Wednesday, April 29, 2015

The Evolution Of Mathematics As A Scientific Discipline

For the most part, Mathematics remains behind the scenes. We use the end results without really thinking about the complexity underlying the technology in our lives. We never wonder how it came to be so - we only know that is is so and use it because the 'big boys' says so. But the phenomenal advances in technology over the last 100 years parallel the rise of mathematics as an independent scientific discipline.
For so many years (about 4 centuries ago), mathematics was thought of as a discipline encompassing majorly arithmetic, algebra and geometry. It was virtually indistinguishable from science and philosophy. History tells that the above major branches (arithmetic, algebra and geometry) was developed by the ancient Greeks. It was maintained by the Islamic Scholars and was passed on by Christian Monks in the middle ages. Mathematics finally became a field in its own right with the advent and discovery of calculus by the English Mathematician and Physicist, Sir. Isaac Newton and German philosopher and mathematician Gottfried Wilhelm Leibniz during the 17th century. Until the 19th century, however, mathematics was used mainly by physicists, chemists and engineers.
In the late 1800s, scientific researchers began probing the limits of observation, investigating the parts of the atom, and the nature of light. Scientists discovered the electron in 1897. They had learned that light consisted of electromagnetic waves in the 1860s, but physicist Albert Einstein showed in 1905 that light could also behave as particles. These discoveries, along with the inquiries into the wavelike nature of matter, led in turn to the rise of theoretical physics and to the creation of complex mathematical models that demonstrated physical laws. Einstein demonstrated the equivalence of mass and energy, summarized by the famous equation  e = mc squared, in his special theory of relativity in 1905. Later, Einstein's general theory of relativity extended special relativity to accelerated systems and showed gravity to be an effect of acceleration.

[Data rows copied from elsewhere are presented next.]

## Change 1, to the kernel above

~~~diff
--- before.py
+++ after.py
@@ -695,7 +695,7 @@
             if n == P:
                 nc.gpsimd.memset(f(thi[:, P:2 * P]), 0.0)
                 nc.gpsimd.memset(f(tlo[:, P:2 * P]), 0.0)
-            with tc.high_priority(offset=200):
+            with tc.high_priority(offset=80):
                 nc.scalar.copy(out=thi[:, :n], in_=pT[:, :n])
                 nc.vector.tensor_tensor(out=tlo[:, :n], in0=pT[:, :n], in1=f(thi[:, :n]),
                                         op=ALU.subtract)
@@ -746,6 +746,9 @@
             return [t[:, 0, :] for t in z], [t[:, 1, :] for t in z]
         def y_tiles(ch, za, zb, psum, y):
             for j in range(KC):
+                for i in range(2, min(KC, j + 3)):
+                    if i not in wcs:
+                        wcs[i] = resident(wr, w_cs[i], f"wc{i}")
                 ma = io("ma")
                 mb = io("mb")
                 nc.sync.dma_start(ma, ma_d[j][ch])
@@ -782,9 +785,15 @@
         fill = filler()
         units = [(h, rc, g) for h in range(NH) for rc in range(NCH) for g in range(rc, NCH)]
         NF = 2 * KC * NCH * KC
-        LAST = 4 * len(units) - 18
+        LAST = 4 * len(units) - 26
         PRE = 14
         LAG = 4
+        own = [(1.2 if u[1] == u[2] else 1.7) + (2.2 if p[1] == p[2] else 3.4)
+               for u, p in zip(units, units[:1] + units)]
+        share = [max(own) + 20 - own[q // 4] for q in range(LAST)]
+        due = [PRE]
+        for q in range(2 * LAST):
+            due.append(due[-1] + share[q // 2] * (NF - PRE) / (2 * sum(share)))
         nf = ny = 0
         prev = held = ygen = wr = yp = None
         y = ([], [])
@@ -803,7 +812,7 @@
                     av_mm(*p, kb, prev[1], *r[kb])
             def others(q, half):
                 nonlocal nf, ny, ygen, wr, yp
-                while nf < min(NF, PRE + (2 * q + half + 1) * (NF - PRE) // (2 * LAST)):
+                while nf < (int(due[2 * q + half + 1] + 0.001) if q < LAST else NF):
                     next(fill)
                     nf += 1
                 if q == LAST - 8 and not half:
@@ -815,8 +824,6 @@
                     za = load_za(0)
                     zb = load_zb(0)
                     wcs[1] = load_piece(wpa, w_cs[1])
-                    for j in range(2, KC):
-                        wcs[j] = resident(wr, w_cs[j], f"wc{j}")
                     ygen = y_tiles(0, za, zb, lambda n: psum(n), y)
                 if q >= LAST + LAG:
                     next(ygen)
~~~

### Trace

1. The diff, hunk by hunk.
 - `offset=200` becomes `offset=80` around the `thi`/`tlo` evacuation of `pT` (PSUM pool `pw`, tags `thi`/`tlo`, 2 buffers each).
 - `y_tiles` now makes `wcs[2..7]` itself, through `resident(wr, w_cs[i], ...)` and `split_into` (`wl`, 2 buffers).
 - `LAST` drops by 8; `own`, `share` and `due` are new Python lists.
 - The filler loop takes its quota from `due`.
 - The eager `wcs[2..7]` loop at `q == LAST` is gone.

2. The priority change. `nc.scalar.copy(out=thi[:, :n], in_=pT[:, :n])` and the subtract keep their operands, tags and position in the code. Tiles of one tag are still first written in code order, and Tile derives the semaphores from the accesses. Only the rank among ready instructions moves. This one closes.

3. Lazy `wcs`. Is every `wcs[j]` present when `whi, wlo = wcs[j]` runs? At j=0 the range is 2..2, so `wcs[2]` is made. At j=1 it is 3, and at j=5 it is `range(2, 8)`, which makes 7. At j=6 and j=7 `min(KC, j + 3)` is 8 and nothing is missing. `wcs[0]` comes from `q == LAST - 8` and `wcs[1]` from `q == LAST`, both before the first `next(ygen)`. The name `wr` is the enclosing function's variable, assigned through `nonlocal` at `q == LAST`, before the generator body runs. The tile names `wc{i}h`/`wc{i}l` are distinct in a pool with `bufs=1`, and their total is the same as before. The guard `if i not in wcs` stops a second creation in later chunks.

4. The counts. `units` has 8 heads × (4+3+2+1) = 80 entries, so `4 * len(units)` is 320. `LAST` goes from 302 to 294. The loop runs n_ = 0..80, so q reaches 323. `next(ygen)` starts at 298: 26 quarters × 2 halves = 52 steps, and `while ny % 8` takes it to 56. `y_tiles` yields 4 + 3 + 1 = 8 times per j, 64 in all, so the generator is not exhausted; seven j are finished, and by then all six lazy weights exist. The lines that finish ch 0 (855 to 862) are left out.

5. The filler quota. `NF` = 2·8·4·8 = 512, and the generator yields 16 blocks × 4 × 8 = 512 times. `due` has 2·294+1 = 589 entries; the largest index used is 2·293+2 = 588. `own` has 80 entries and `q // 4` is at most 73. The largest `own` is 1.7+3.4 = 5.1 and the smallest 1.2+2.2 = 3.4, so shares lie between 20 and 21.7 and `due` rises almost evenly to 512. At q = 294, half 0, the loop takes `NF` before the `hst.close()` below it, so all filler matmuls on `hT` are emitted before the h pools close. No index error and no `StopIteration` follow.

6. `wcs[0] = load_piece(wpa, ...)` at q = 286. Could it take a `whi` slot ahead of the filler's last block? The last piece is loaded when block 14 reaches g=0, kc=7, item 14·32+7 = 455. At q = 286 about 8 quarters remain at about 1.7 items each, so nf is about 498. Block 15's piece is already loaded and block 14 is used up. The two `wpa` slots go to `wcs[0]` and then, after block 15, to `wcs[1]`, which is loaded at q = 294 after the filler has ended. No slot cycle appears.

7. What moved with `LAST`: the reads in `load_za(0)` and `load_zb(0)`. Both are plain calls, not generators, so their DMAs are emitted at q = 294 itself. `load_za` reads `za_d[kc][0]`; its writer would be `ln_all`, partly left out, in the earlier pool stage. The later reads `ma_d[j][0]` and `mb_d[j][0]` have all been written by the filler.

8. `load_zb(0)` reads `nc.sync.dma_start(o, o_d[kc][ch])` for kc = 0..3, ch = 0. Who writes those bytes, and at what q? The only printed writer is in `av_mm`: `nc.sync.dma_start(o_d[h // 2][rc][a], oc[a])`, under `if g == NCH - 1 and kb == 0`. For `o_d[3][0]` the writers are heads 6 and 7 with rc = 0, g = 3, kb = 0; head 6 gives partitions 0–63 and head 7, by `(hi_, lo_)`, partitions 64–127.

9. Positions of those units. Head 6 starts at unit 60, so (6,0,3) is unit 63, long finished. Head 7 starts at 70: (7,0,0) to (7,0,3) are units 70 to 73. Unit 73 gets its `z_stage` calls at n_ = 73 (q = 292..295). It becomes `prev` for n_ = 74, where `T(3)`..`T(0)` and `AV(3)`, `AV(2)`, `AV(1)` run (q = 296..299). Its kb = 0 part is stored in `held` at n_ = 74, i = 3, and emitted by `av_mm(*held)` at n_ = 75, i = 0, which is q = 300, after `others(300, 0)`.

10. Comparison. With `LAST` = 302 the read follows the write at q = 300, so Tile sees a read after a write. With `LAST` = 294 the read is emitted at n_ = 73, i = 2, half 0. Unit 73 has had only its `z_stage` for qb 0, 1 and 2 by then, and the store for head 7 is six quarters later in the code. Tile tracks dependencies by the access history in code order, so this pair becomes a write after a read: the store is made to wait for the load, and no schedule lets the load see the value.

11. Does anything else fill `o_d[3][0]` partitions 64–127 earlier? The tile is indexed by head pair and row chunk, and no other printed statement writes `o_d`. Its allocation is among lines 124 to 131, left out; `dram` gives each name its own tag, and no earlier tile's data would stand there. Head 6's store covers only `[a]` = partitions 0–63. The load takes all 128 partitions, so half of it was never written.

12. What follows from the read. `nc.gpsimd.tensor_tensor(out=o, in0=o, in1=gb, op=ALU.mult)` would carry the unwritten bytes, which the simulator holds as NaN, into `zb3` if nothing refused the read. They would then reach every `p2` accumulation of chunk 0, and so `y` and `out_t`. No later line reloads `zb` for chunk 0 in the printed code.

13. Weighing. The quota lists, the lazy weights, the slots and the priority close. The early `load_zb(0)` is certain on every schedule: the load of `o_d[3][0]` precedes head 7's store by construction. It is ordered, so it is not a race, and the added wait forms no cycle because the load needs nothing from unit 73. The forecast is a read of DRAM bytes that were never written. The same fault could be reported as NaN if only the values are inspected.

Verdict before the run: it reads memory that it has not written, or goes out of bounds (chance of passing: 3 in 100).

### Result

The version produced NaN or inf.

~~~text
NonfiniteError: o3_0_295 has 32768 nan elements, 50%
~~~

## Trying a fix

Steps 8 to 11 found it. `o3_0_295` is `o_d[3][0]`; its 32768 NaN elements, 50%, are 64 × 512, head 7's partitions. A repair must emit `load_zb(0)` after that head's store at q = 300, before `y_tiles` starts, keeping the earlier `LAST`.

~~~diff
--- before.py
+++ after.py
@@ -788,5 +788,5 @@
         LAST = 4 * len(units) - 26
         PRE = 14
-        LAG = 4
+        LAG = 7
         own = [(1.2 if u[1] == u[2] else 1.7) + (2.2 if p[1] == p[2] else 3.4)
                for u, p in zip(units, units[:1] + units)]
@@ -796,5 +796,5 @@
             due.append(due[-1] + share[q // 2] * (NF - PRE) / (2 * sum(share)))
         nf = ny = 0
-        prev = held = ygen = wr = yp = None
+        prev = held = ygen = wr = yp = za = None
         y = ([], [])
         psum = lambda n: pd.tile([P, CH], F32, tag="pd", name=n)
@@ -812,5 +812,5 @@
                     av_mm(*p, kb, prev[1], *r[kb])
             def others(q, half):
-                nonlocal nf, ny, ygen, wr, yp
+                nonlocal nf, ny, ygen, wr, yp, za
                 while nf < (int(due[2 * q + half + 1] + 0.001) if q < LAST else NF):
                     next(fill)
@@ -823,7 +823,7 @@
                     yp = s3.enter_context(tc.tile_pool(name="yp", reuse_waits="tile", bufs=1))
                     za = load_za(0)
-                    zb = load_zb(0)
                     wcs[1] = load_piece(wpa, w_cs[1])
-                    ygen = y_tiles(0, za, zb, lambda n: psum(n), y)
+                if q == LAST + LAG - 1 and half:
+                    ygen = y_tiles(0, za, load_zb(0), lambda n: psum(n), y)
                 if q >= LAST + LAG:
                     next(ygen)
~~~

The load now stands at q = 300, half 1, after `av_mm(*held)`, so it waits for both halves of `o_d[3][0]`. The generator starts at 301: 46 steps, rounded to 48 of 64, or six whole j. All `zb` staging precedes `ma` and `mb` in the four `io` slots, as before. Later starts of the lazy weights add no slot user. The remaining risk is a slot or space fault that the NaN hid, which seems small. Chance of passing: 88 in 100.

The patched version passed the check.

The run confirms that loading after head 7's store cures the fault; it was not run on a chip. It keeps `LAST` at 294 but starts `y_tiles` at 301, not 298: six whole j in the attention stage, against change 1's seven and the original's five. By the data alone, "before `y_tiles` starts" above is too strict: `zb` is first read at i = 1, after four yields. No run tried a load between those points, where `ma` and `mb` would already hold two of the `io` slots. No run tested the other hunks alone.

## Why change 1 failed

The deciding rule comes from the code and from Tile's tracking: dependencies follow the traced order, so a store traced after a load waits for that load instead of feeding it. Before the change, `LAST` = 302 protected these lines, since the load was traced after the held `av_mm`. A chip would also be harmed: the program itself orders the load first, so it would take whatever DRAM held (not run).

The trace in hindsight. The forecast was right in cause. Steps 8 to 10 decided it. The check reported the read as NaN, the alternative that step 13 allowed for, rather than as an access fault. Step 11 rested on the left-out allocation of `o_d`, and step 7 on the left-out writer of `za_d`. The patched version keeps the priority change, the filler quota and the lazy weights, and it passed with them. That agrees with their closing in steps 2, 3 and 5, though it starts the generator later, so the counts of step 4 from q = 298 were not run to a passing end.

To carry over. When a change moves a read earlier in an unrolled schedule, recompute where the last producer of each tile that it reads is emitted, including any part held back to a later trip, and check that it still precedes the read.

These mathematical models marked the creation of modern physics. Their success in predicting new physical phenomenon, such as black holes and antimatter, led to an explosion of mathematical analysis. Areas in pure mathematics - that is, theory as opposed to applied, or practical mathematics became particularly active.
A similar explosion of activity began in applied mathematics after the invention of the electronic computer, the ENIAC (Electronic Numerical Integrator and Calculator) in 1946. Initially built to calculate the trajectory of artillery shells, prediction, and wind-tunnel design. Computers aided the development of efficient numerical methods for solving complex mathematical systems.
"Without mathematics, we might be living in a world with beautiful art, literature and philosophy, but no technology" - Pilant, Micheal, S., B.S., M.S., Ph.D., Professor of mathematics Texas A & M University. (These statements may have been true some 50 years ago but currently, it is a mathematical heresy, a common fallacy as you would soon see). Even the medical advances of the last 50 years might not have occurred, Science and technology; in their turn, have provided many of the problems that motivated progress in mathematics. Such problems include the behaviour of weather systems, the motion of subatomic particles, and the creation of faster and smaller computers that can perform multiple tasks simultaneously.
With all these disciplines in which mathematics has contributed as a 'soul mate' to make simple, a problem of great difficulty, no wonder it is termed 'The Language of Science'.